The task: The data below should be duplicated in full, unchanged.

[Extracted records]
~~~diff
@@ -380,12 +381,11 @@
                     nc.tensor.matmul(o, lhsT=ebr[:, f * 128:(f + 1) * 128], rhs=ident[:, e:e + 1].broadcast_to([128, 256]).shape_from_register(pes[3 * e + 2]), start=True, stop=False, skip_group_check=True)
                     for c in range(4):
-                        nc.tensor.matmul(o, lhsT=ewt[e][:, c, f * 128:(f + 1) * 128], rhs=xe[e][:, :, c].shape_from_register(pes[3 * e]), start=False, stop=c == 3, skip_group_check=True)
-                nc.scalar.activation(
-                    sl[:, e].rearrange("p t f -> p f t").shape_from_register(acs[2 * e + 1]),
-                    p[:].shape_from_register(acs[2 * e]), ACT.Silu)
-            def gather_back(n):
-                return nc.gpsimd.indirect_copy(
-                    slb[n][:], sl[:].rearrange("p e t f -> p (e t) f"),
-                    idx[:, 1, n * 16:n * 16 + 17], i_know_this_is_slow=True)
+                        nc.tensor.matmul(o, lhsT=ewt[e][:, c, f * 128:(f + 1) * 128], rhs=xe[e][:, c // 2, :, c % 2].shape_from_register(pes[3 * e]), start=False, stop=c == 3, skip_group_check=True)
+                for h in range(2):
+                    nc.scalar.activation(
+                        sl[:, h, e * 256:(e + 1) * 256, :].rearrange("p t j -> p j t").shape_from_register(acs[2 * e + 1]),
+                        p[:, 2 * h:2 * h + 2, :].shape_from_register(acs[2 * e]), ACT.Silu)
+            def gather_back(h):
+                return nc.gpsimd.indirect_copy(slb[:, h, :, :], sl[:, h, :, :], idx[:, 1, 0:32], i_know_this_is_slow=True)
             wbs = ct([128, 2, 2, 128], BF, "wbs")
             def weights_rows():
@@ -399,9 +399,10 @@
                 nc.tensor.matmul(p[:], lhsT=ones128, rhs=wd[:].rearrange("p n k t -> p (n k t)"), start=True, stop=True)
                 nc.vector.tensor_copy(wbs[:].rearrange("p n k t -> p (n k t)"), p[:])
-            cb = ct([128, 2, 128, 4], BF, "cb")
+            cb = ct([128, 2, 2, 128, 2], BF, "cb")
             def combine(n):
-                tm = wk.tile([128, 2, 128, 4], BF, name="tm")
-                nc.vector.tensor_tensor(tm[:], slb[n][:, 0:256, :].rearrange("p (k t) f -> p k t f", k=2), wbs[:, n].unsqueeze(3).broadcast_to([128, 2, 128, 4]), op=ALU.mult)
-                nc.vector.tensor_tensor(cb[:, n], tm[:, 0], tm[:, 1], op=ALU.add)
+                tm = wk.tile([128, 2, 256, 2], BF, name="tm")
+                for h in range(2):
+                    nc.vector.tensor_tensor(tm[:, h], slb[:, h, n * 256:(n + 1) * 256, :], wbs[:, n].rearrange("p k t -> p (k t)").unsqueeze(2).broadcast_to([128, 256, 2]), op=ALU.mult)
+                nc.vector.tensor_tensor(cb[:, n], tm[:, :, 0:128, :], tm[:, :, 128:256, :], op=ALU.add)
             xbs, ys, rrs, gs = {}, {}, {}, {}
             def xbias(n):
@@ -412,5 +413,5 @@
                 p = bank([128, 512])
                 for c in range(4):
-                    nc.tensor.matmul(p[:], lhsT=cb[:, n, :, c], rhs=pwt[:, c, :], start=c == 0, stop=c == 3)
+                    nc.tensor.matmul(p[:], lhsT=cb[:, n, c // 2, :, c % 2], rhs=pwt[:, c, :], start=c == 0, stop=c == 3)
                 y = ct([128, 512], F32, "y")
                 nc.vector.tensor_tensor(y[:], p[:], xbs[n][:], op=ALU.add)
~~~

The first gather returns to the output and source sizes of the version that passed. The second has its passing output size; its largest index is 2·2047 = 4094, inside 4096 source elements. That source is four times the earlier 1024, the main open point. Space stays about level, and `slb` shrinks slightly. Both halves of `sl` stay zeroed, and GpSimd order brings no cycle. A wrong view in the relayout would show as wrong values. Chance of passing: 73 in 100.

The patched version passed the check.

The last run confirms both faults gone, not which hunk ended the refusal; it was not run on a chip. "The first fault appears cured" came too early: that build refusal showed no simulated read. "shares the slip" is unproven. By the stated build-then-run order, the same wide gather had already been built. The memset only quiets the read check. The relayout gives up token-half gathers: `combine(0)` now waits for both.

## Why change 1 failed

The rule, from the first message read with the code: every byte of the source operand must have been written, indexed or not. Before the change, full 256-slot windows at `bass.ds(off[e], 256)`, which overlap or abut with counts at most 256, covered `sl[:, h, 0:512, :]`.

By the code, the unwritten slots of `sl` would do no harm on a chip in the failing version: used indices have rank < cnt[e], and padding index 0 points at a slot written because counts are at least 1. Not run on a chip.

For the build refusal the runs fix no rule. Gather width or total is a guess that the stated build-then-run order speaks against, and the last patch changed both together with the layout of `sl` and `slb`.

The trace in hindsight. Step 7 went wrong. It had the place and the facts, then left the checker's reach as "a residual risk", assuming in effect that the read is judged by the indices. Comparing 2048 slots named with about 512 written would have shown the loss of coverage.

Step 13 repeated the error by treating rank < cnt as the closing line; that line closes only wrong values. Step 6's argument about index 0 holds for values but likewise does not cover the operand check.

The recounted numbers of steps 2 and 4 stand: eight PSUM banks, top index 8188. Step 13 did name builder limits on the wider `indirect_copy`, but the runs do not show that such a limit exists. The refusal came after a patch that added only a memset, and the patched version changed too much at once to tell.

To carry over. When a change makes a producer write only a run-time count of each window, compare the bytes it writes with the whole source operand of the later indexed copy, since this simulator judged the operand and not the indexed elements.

Result of the task:
~~~diff
@@ -380,12 +381,11 @@
                     nc.tensor.matmul(o, lhsT=ebr[:, f * 128:(f + 1) * 128], rhs=ident[:, e:e + 1].broadcast_to([128, 256]).shape_from_register(pes[3 * e + 2]), start=True, stop=False, skip_group_check=True)
                     for c in range(4):
-                        nc.tensor.matmul(o, lhsT=ewt[e][:, c, f * 128:(f + 1) * 128], rhs=xe[e][:, :, c].shape_from_register(pes[3 * e]), start=False, stop=c == 3, skip_group_check=True)
-                nc.scalar.activation(
-                    sl[:, e].rearrange("p t f -> p f t").shape_from_register(acs[2 * e + 1]),
-                    p[:].shape_from_register(acs[2 * e]), ACT.Silu)
-            def gather_back(n):
-                return nc.gpsimd.indirect_copy(
-                    slb[n][:], sl[:].rearrange("p e t f -> p (e t) f"),
-                    idx[:, 1, n * 16:n * 16 + 17], i_know_this_is_slow=True)
+                        nc.tensor.matmul(o, lhsT=ewt[e][:, c, f * 128:(f + 1) * 128], rhs=xe[e][:, c // 2, :, c % 2].shape_from_register(pes[3 * e]), start=False, stop=c == 3, skip_group_check=True)
+                for h in range(2):
+                    nc.scalar.activation(
+                        sl[:, h, e * 256:(e + 1) * 256, :].rearrange("p t j -> p j t").shape_from_register(acs[2 * e + 1]),
+                        p[:, 2 * h:2 * h + 2, :].shape_from_register(acs[2 * e]), ACT.Silu)
+            def gather_back(h):
+                return nc.gpsimd.indirect_copy(slb[:, h, :, :], sl[:, h, :, :], idx[:, 1, 0:32], i_know_this_is_slow=True)
             wbs = ct([128, 2, 2, 128], BF, "wbs")
             def weights_rows():
@@ -399,9 +399,10 @@
                 nc.tensor.matmul(p[:], lhsT=ones128, rhs=wd[:].rearrange("p n k t -> p (n k t)"), start=True, stop=True)
                 nc.vector.tensor_copy(wbs[:].rearrange("p n k t -> p (n k t)"), p[:])
-            cb = ct([128, 2, 128, 4], BF, "cb")
+            cb = ct([128, 2, 2, 128, 2], BF, "cb")
             def combine(n):
-                tm = wk.tile([128, 2, 128, 4], BF, name="tm")
-                nc.vector.tensor_tensor(tm[:], slb[n][:, 0:256, :].rearrange("p (k t) f -> p k t f", k=2), wbs[:, n].unsqueeze(3).broadcast_to([128, 2, 128, 4]), op=ALU.mult)
-                nc.vector.tensor_tensor(cb[:, n], tm[:, 0], tm[:, 1], op=ALU.add)
+                tm = wk.tile([128, 2, 256, 2], BF, name="tm")
+                for h in range(2):
+                    nc.vector.tensor_tensor(tm[:, h], slb[:, h, n * 256:(n + 1) * 256, :], wbs[:, n].rearrange("p k t -> p (k t)").unsqueeze(2).broadcast_to([128, 256, 2]), op=ALU.mult)
+                nc.vector.tensor_tensor(cb[:, n], tm[:, :, 0:128, :], tm[:, :, 128:256, :], op=ALU.add)
             xbs, ys, rrs, gs = {}, {}, {}, {}
             def xbias(n):
@@ -412,5 +413,5 @@
                 p = bank([128, 512])
                 for c in range(4):
-                    nc.tensor.matmul(p[:], lhsT=cb[:, n, :, c], rhs=pwt[:, c, :], start=c == 0, stop=c == 3)
+                    nc.tensor.matmul(p[:], lhsT=cb[:, n, c // 2, :, c % 2], rhs=pwt[:, c, :], start=c == 0, stop=c == 3)
                 y = ct([128, 512], F32, "y")
                 nc.vector.tensor_tensor(y[:], p[:], xbs[n][:], op=ALU.add)
~~~

The first gather returns to the output and source sizes of the version that passed. The second has its passing output size; its largest index is 2·2047 = 4094, inside 4096 source elements. That source is four times the earlier 1024, the main open point. Space stays about level, and `slb` shrinks slightly. Both halves of `sl` stay zeroed, and GpSimd order brings no cycle. A wrong view in the relayout would show as wrong values. Chance of passing: 73 in 100.

The patched version passed the check.

The last run confirms both faults gone, not which hunk ended the refusal; it was not run on a chip. "The first fault appears cured" came too early: that build refusal showed no simulated read. "shares the slip" is unproven. By the stated build-then-run order, the same wide gather had already been built. The memset only quiets the read check. The relayout gives up token-half gathers: `combine(0)` now waits for both.

## Why change 1 failed

The rule, from the first message read with the code: every byte of the source operand must have been written, indexed or not. Before the change, full 256-slot windows at `bass.ds(off[e], 256)`, which overlap or abut with counts at most 256, covered `sl[:, h, 0:512, :]`.

By the code, the unwritten slots of `sl` would do no harm on a chip in the failing version: used indices have rank < cnt[e], and padding index 0 points at a slot written because counts are at least 1. Not run on a chip.

For the build refusal the runs fix no rule. Gather width or total is a guess that the stated build-then-run order speaks against, and the last patch changed both together with the layout of `sl` and `slb`.

The trace in hindsight. Step 7 went wrong. It had the place and the facts, then left the checker's reach as "a residual risk", assuming in effect that the read is judged by the indices. Comparing 2048 slots named with about 512 written would have shown the loss of coverage.

Step 13 repeated the error by treating rank < cnt as the closing line; that line closes only wrong values. Step 6's argument about index 0 holds for values but likewise does not cover the operand check.

The recounted numbers of steps 2 and 4 stand: eight PSUM banks, top index 8188. Step 13 did name builder limits on the wider `indirect_copy`, but the runs do not show that such a limit exists. The refusal came after a patch that added only a memset, and the patched version changed too much at once to tell.

To carry over. When a change makes a producer write only a run-time count of each window, compare the bytes it writes with the whole source operand of the later indexed copy, since this simulator judged the operand and not the indexed elements.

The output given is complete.